Deuxièmement, il s'agit pour l'organisation syndicale de protéger l'assurance maladie Medicaid, dans le viseur des Républicains qui tentent de couper 880 milliards de dollars d'aide au cours des dix prochaines années. Le SEIU s'engage à se battre dans les rues, au Congrès et au tribunal pour préserver ce programme dont dépendent 70 millions d'Américains.

Troisièmement, il va leur falloir résister aux attaques contre les syndicats qui se multiplient depuis la réélection de Trump. Le président a déjà renvoyé un haut fonctionnaire de l'agence protégeant les droits des syndicats (National Labor Relations Board, NLRB), et a placé des idéologistes de droites dans des postes importants au département responsable du travail.

Pour Nicholas Allen, il reste des motifs d'espérer car rappelle-t-il, Trump semble oublier que ses citoyens sont attachés à leur démocratie : « Les actions de Trump auront de réelles conséquences qui toucheront les gens – à un moment, cette souffrance se transformera en mobilisation. » Certaines décisions prises par décrets présidentiels ont déjà été invalidées par les juges fédéraux et d'autres pourraient suivre, notamment si elles sont inconstitutionnelles.
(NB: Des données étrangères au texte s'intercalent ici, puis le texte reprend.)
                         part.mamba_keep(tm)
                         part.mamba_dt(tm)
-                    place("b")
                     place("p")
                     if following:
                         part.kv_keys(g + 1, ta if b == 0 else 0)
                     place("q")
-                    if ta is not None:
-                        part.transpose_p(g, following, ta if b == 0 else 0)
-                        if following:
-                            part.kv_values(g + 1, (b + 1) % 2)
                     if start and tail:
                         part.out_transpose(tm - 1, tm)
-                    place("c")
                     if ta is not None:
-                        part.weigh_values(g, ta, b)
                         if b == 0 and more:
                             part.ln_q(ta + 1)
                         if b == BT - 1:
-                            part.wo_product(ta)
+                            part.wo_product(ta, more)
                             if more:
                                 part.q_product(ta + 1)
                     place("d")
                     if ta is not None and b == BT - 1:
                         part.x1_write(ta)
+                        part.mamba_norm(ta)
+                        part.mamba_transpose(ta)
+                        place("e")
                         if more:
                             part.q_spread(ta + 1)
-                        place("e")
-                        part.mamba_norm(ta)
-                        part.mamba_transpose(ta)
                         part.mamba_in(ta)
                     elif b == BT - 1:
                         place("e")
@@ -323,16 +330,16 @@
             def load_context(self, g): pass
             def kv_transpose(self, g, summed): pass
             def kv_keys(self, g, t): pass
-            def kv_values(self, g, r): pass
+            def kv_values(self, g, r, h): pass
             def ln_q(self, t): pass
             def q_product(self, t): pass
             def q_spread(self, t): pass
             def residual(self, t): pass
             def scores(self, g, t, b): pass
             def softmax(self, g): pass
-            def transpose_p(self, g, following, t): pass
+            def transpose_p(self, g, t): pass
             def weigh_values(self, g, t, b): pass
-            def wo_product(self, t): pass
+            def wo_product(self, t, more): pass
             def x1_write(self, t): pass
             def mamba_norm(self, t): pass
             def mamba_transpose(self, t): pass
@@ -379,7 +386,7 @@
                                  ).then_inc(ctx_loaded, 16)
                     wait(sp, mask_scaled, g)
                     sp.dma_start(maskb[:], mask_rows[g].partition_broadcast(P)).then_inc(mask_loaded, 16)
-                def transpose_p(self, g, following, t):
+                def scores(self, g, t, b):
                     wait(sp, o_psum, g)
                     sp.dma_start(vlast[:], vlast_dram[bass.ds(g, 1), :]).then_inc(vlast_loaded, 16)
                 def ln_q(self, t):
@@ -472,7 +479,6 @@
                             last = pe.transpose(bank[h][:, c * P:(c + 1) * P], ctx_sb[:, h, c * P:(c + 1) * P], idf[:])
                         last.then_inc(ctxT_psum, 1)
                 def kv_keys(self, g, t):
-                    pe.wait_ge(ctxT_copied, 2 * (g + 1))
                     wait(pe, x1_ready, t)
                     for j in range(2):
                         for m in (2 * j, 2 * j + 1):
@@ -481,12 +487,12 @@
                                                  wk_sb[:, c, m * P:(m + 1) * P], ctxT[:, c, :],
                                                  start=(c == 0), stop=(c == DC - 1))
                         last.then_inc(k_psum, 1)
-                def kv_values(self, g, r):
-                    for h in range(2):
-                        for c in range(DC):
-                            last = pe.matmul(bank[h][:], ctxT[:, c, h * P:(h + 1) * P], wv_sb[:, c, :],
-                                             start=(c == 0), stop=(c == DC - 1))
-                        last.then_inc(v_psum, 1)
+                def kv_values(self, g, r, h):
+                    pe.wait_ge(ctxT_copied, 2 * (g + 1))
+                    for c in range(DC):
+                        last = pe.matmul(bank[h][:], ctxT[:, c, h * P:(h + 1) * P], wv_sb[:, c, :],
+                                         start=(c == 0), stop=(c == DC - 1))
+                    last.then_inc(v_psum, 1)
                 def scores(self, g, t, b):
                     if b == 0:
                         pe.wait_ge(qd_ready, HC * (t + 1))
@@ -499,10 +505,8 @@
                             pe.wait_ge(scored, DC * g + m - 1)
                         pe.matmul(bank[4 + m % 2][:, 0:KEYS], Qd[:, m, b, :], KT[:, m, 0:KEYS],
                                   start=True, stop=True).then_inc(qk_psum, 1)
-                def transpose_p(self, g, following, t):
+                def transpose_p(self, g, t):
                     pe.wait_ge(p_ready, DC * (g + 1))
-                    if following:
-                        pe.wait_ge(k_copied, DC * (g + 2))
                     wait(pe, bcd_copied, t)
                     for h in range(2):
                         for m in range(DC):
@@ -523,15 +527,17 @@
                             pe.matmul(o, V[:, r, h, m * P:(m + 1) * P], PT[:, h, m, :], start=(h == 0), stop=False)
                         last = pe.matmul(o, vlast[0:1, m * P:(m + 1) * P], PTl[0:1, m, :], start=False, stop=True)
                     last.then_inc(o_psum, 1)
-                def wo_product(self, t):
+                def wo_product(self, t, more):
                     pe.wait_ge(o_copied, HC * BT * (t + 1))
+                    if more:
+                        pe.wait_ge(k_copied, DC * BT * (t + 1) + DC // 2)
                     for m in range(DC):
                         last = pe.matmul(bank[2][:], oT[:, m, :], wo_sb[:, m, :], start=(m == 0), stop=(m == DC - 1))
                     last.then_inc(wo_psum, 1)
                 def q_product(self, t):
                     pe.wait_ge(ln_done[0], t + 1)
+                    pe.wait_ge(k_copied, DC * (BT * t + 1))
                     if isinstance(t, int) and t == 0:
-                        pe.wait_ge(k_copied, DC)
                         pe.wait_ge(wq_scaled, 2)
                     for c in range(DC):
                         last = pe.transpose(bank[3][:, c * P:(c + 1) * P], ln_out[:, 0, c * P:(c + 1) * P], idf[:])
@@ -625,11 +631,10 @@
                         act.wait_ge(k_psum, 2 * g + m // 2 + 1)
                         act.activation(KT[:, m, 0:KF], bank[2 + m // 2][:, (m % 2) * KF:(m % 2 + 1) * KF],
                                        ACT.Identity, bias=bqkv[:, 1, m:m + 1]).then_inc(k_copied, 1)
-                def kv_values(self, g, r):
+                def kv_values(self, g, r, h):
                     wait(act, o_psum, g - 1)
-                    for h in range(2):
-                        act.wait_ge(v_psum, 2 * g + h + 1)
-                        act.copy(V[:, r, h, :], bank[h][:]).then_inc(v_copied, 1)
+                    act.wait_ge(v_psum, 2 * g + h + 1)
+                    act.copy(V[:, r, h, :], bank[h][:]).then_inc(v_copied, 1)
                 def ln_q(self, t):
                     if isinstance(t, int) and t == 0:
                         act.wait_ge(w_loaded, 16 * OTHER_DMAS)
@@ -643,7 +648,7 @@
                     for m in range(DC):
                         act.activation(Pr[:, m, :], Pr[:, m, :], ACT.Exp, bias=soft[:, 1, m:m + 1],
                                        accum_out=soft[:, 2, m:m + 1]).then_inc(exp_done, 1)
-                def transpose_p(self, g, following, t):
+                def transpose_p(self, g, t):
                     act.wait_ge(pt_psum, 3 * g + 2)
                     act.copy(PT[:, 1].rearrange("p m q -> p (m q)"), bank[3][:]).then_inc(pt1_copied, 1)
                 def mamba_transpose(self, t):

Le 13 mars, des juges de Californie et du Maryland ont ordonné sur demande des syndicats de réintégrer des milliers de fonctionnaires limogés dans 19 agences pendant leur période d'essai.

Les juges, qui sont régulièrement vilipendés par le nouveau locataire de la Maison blanche, ont qualifiés « d'activistes partisans qui tentent d'usurper la volonté du président » par sa porte-parole. Un bras de fer entre le pouvoir judiciaire et un pouvoir exécutif en pleine dérive illibérale qui aura valeur de test pour la démocratie américaine.